## Problem description
Write out, from the entries below, exactly the lines that run between the lines holding "8. The early" and "9. The shared", inclusive, and stop there.
═════ Dataset excerpts ═════
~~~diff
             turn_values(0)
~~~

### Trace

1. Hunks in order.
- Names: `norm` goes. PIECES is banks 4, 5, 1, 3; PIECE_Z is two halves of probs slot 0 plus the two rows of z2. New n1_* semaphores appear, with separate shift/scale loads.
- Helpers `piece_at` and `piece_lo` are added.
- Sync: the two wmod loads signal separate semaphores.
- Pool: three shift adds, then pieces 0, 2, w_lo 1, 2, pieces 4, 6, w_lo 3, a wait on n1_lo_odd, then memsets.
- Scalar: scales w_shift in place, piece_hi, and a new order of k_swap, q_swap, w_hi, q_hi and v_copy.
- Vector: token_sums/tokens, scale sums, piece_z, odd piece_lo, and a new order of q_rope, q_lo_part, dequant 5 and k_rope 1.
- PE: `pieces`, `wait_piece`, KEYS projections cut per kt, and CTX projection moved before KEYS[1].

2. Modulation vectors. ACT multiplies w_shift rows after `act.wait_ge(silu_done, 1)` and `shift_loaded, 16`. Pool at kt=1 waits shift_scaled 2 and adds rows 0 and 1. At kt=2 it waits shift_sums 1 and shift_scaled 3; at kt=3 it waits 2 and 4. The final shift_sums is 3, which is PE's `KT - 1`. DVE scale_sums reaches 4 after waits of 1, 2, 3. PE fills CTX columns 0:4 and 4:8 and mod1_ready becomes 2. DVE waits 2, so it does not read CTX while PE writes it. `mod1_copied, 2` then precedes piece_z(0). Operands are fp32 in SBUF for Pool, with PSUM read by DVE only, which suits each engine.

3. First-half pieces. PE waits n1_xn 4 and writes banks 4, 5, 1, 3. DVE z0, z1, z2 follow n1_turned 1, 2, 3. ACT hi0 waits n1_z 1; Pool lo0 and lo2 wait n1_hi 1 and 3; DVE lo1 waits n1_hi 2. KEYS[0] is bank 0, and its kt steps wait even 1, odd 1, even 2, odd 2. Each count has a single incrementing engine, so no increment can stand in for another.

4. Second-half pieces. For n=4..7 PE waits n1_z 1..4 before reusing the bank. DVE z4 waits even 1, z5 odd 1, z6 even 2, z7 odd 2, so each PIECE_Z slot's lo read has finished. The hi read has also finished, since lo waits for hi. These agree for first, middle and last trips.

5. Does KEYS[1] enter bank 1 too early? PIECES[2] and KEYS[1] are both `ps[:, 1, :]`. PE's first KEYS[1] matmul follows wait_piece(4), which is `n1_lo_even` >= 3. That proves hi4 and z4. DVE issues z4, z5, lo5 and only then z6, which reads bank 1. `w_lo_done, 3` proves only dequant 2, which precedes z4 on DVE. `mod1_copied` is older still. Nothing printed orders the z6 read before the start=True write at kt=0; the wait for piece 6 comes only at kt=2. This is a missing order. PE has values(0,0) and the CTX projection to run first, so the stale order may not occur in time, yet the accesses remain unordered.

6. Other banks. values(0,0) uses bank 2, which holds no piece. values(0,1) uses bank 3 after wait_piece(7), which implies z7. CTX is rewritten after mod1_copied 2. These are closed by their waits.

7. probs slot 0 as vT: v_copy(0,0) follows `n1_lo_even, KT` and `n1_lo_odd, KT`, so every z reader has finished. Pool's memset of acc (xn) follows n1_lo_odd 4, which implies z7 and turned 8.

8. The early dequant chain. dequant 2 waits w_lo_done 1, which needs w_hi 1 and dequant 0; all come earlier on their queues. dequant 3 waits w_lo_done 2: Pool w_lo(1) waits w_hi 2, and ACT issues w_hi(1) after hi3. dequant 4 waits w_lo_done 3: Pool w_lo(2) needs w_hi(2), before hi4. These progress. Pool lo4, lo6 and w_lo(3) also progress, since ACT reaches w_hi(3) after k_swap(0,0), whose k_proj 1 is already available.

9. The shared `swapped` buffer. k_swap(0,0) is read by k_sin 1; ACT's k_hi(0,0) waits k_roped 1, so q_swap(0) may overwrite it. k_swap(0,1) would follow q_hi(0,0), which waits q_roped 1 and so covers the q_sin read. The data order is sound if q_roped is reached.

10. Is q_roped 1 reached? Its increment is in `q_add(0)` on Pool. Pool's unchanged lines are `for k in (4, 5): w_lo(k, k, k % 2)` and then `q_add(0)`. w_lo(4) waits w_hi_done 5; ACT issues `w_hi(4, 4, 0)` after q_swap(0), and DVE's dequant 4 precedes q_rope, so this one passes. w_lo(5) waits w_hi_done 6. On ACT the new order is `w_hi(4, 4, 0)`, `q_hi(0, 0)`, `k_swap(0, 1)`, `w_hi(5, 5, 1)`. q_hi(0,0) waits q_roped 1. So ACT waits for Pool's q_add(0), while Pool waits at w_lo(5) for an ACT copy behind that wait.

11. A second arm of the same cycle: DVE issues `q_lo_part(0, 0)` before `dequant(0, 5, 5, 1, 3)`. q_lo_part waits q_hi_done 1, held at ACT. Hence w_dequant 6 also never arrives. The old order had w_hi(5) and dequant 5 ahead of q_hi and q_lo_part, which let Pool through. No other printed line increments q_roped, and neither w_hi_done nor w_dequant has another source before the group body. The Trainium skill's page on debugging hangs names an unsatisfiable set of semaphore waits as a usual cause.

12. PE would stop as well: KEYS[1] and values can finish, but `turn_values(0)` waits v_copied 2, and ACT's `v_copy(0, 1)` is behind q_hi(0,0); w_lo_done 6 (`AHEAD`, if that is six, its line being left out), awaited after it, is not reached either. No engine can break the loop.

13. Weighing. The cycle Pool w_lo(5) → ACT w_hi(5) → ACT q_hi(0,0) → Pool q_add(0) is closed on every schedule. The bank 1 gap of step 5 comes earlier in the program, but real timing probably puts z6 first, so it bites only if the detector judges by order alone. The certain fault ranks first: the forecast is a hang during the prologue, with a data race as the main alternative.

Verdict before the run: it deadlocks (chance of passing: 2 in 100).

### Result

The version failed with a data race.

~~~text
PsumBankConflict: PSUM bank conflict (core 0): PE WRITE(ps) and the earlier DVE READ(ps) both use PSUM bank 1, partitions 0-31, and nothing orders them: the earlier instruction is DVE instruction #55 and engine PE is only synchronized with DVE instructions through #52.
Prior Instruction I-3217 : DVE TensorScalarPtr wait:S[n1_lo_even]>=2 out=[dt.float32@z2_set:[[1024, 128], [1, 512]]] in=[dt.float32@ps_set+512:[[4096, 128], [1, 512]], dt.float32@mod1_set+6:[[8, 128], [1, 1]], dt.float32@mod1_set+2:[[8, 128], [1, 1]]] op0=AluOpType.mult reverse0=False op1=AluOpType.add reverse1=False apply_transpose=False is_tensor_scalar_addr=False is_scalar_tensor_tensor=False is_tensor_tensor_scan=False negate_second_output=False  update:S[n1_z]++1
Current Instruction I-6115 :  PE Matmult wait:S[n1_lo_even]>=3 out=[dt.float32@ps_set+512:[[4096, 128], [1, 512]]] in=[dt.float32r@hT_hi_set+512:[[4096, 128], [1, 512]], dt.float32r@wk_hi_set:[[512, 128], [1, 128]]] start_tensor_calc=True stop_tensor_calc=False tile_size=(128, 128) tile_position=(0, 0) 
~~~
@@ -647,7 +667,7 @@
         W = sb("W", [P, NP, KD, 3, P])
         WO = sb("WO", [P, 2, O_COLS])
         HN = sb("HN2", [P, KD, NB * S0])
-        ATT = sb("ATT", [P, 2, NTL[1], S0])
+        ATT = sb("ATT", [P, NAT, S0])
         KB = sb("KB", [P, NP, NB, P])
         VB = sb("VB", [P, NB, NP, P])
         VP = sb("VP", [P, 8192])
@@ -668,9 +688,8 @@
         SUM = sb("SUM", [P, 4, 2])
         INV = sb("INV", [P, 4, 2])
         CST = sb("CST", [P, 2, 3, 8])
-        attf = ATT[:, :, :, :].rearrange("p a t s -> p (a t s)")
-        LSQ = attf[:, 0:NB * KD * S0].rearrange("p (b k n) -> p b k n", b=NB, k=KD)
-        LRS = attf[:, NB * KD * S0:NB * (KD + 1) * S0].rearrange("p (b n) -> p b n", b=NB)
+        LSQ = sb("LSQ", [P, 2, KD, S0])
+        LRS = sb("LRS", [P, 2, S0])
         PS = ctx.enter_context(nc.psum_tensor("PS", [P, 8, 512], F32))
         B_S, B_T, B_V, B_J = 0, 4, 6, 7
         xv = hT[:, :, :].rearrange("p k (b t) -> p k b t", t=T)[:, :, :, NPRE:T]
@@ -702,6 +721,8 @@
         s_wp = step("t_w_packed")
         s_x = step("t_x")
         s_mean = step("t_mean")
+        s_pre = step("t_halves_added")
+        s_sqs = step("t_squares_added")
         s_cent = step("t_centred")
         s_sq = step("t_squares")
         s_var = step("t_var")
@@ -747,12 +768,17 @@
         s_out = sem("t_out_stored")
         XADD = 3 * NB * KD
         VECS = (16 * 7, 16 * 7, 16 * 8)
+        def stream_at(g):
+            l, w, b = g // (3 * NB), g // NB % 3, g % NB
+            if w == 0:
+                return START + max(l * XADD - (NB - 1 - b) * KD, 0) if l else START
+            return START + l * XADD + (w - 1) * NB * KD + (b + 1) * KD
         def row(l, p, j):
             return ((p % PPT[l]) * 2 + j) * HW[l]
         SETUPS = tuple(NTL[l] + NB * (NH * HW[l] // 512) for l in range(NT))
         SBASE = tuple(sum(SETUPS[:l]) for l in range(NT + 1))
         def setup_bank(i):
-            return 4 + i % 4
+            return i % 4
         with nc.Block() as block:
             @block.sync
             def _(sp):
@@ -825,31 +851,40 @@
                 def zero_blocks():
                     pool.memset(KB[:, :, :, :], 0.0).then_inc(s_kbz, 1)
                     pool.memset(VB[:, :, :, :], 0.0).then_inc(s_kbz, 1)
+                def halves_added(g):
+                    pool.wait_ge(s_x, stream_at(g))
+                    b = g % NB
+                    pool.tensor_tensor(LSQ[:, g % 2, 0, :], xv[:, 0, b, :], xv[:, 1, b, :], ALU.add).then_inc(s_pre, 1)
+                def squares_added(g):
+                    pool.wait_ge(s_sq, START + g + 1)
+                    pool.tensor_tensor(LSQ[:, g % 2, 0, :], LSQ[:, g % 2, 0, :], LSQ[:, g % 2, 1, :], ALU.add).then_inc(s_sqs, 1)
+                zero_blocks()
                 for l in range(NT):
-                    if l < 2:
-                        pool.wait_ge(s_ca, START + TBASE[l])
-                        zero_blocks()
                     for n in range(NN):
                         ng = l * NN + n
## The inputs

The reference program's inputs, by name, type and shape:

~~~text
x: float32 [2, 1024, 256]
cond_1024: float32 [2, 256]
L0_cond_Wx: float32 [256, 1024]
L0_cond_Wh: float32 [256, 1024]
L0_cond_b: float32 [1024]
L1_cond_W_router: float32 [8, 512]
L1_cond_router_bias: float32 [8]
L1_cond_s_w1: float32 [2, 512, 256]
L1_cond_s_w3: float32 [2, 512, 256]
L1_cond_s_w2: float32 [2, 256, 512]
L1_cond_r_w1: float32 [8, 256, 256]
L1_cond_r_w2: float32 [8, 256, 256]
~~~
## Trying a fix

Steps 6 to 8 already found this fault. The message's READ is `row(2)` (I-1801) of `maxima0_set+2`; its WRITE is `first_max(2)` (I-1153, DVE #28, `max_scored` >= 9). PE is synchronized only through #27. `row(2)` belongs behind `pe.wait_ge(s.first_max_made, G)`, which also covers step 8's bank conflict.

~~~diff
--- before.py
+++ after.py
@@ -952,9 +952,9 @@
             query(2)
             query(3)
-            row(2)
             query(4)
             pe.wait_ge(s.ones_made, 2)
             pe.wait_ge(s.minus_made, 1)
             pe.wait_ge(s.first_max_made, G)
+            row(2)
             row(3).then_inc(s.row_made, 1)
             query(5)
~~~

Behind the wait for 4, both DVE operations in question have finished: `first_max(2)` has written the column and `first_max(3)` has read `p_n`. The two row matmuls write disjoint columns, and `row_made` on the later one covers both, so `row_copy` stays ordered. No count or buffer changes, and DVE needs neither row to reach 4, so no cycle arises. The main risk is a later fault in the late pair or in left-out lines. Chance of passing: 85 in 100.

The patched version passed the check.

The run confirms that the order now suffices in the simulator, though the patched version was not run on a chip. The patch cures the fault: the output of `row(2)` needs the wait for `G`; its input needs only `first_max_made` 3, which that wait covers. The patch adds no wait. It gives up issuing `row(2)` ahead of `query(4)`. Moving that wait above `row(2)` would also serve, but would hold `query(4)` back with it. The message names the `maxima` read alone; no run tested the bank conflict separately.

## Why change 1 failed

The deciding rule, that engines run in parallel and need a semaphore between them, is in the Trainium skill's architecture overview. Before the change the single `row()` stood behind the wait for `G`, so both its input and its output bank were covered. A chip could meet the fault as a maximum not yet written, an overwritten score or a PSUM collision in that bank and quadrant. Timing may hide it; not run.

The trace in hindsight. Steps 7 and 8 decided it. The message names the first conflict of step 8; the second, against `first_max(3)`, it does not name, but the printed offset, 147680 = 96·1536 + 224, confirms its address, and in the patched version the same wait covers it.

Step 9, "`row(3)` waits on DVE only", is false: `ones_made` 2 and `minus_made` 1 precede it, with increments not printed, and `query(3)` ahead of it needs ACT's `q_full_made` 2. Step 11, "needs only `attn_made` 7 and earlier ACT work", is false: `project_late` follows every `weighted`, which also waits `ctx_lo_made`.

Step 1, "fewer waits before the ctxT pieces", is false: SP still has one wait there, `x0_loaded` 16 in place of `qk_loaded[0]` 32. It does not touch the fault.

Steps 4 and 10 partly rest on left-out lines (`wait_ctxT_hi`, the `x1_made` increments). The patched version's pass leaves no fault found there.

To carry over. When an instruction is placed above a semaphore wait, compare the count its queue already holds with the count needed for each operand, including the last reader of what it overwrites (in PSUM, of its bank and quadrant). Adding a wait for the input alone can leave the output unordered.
═════
## Reply to the exercise
8. The early dequant chain. dequant 2 waits w_lo_done 1, which needs w_hi 1 and dequant 0; all come earlier on their queues. dequant 3 waits w_lo_done 2: Pool w_lo(1) waits w_hi 2, and ACT issues w_hi(1) after hi3. dequant 4 waits w_lo_done 3: Pool w_lo(2) needs w_hi(2), before hi4. These progress. Pool lo4, lo6 and w_lo(3) also progress, since ACT reaches w_hi(3) after k_swap(0,0), whose k_proj 1 is already available.

9. The shared `swapped` buffer. k_swap(0,0) is read by k_sin 1; ACT's k_hi(0,0) waits k_roped 1, so q_swap(0) may overwrite it. k_swap(0,1) would follow q_hi(0,0), which waits q_roped 1 and so covers the q_sin read. The data order is sound if q_roped is reached.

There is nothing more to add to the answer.